AuthorFriedland, Hadley
  1. Introduction II. The Reasonable Cree Person III. A Logical Starting Point IV. The Cree Legal Tradition as a Reasoning Process V. Narratives about Violence against Indigenous Women and Children A. The Media Narrative B. State Law's Narratives C. The Trauma Narrative VI. Spaces for Indigenous Laws in the Canadian Justice System A. The Supreme Court's Gladue Principles and Directives B. Current Access to Justice and Community Justice Initiatives for Aboriginal People C. Challenges and Critiques of Community Justice and Healing Programs D. Incommensurate resources and responsibility E. Lack of Accountable and Transparent Decision-Making Processes F. Romanticization and Essentialization of Tradition and Culture VII. Safety First? VIII. The Reasonable Cree Person's Place in the Current Justice System. IX. Restarting the Conversation: Recovering Indigenous Legal Traditions X. Conclusion We [settlers and descendants] came up as Chapter 15 of the story. A little too early perhaps. (1)

  2. INTRODUCTION

    In the Cree language, many words assume or require a response. For example, when greeting someone, you say "Tansi" This does not translate into "hello," but rather closer to "How are you?" The response is "Manando" (I am well). The flow and assumptions of conversation embedded in the Cree language reminds us speech always occurs in relation to others. When you speak, it matters who is listening, what they hear and how they choose to respond or not respond. Indifference and disengagement are the most effective forms of silencing. If no one is listening, you can speak all you want, and still be voiceless.

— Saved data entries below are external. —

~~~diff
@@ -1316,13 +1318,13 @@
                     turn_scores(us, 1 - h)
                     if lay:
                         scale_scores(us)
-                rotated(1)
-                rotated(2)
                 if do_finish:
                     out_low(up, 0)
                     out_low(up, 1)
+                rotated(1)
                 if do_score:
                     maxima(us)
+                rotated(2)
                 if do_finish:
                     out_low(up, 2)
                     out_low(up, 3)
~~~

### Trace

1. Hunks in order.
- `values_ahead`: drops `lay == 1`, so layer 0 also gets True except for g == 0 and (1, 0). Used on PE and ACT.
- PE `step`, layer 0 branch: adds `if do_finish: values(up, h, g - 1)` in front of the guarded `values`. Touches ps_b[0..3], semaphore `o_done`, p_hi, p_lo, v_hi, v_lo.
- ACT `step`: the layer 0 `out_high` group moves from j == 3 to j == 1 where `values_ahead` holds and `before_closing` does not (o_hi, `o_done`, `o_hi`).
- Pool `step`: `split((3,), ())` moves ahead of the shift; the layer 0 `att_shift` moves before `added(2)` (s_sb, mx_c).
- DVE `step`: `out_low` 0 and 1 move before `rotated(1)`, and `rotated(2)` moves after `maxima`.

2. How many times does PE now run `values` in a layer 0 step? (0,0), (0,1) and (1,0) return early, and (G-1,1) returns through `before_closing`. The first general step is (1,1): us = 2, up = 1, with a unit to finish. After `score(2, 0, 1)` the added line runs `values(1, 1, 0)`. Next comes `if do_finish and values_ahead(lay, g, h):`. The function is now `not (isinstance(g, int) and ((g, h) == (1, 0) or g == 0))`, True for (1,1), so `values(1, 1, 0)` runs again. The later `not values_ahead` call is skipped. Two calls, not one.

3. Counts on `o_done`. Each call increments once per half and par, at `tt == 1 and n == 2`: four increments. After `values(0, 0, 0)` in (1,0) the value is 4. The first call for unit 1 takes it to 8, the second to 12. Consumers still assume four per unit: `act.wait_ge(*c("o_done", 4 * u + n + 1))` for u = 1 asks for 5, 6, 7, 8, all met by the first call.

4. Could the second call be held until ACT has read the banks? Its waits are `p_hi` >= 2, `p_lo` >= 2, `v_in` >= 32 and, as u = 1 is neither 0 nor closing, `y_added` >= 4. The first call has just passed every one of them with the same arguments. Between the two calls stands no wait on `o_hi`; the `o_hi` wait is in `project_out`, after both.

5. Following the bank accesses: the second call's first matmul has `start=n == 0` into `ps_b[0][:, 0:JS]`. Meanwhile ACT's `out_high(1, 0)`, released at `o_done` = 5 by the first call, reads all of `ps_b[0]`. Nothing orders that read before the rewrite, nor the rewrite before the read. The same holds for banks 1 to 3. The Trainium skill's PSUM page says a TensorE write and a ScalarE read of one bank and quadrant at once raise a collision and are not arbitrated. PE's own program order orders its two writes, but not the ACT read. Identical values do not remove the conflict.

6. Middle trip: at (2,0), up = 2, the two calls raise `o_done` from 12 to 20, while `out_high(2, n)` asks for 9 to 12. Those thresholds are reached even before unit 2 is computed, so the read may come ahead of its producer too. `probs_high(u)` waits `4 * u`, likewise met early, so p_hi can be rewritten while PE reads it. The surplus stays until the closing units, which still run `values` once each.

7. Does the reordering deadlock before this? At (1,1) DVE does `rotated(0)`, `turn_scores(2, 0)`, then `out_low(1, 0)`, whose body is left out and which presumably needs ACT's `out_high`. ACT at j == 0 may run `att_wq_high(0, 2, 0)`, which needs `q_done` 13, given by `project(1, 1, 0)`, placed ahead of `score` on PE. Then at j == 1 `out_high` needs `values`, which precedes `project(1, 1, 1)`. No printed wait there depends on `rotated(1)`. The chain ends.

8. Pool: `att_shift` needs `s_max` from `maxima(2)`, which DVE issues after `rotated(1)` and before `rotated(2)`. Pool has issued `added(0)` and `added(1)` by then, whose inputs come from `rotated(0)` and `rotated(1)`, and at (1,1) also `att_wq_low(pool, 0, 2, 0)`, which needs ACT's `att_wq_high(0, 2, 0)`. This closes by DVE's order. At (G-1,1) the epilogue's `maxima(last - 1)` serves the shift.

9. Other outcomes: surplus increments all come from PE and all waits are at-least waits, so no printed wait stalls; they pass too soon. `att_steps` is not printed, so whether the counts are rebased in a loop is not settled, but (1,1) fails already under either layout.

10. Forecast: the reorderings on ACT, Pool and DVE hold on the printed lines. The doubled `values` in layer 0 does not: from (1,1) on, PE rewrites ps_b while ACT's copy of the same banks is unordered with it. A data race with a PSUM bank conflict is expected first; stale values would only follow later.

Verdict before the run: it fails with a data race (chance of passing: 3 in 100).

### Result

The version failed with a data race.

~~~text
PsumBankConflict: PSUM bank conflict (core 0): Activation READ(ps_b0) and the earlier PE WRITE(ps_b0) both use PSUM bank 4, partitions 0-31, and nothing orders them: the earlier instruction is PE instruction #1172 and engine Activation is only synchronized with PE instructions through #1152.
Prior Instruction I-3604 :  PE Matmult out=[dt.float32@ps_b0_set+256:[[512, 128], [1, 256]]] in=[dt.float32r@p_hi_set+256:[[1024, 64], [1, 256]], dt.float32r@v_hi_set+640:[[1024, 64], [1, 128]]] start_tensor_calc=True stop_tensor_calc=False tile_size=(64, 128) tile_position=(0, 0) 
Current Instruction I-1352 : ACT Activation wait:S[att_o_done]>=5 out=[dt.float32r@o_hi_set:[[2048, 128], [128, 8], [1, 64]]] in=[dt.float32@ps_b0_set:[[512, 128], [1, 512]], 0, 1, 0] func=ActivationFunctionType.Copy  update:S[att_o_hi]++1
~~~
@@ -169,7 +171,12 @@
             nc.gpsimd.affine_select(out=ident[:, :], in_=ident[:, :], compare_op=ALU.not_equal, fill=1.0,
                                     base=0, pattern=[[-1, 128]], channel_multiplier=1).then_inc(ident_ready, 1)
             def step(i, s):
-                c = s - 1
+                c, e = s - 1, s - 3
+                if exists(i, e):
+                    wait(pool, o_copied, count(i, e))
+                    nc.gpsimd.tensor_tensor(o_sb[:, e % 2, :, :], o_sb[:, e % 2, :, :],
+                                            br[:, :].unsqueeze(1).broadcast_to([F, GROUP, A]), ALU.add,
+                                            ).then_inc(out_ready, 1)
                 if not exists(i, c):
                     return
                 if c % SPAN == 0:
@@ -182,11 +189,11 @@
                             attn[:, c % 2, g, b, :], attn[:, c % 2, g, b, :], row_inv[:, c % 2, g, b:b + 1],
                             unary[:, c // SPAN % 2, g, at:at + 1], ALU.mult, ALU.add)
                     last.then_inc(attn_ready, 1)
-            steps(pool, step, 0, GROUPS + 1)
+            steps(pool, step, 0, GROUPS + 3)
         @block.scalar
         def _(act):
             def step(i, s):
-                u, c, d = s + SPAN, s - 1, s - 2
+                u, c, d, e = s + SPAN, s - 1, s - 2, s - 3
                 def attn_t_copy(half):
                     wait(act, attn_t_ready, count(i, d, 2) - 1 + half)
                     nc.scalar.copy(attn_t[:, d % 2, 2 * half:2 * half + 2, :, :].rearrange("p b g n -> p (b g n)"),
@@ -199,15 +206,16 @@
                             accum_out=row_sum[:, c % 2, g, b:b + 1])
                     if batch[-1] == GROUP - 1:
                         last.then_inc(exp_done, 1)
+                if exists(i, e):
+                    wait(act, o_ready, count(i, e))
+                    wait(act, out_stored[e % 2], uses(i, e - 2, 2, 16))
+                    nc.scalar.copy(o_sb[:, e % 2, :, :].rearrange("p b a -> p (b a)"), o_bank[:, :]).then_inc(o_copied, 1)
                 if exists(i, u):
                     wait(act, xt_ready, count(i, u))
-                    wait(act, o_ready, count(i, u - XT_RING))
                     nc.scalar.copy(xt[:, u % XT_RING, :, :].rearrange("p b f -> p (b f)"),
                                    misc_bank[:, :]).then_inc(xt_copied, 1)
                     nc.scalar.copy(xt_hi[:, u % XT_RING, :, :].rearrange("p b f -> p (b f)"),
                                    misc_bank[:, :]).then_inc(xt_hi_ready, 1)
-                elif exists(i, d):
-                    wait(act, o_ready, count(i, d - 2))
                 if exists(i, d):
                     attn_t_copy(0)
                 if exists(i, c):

    Indigenous laws exist. After centuries of being absent in mainstream Canadian legal and political thought and practice, there are increasing calls for and interest in recovering and revitalizing Indigenous laws, and using them in more formal and explicit ways. (2) While there are ongoing challenges there are also cogent methods Indigenous legal scholars can use to ascertain and articulate Indigenous laws from an internal point of view. Legal scholars can engage with Indigenous legal traditions, using structured methods to do so respectfully and robustly. We can adapt and apply basic skills learned in law school to approach, analyze, and organize Indigenous legal principles in accessible and transparent frameworks, deepen our understanding of background or meta-principles, and develop resources that concretely support Indigenous communities to apply their own legal principles in more formal and explicit ways today. (3) For the past several years I have worked deeply with substantive Indigenous laws from a legal academic standpoint, in partnership with Indigenous organizations and communities across Canada. (4) The results of this and other research demonstrate that, while there is lingering damage from colonialism and decidedly uneven ground, Indigenous legal thought and practice clearly persists. (5) With hard work, the rich normative resources from Indigenous legal traditions can be accessed, understood, and applied today. (6)

    However, this article is not about Indigenous laws. Rather, it is about a haunting question: Does any of this matter? Is there space, in the day-to-day reality, and in the imagination of contemporary Canada, for Indigenous laws to be revitalized, practiced, and used, within recognized and resourced justice systems and legal institutes, as the Truth and Reconciliation Commission (TRC) has recently called for in their final report on the Indian residential schools in Canada? (7) This will require space for Indigenous legal thinking to take root in a public and explicit way, not just for isolated elements, disconnected practices, (8) or vague superficial panindigenous "values." (9)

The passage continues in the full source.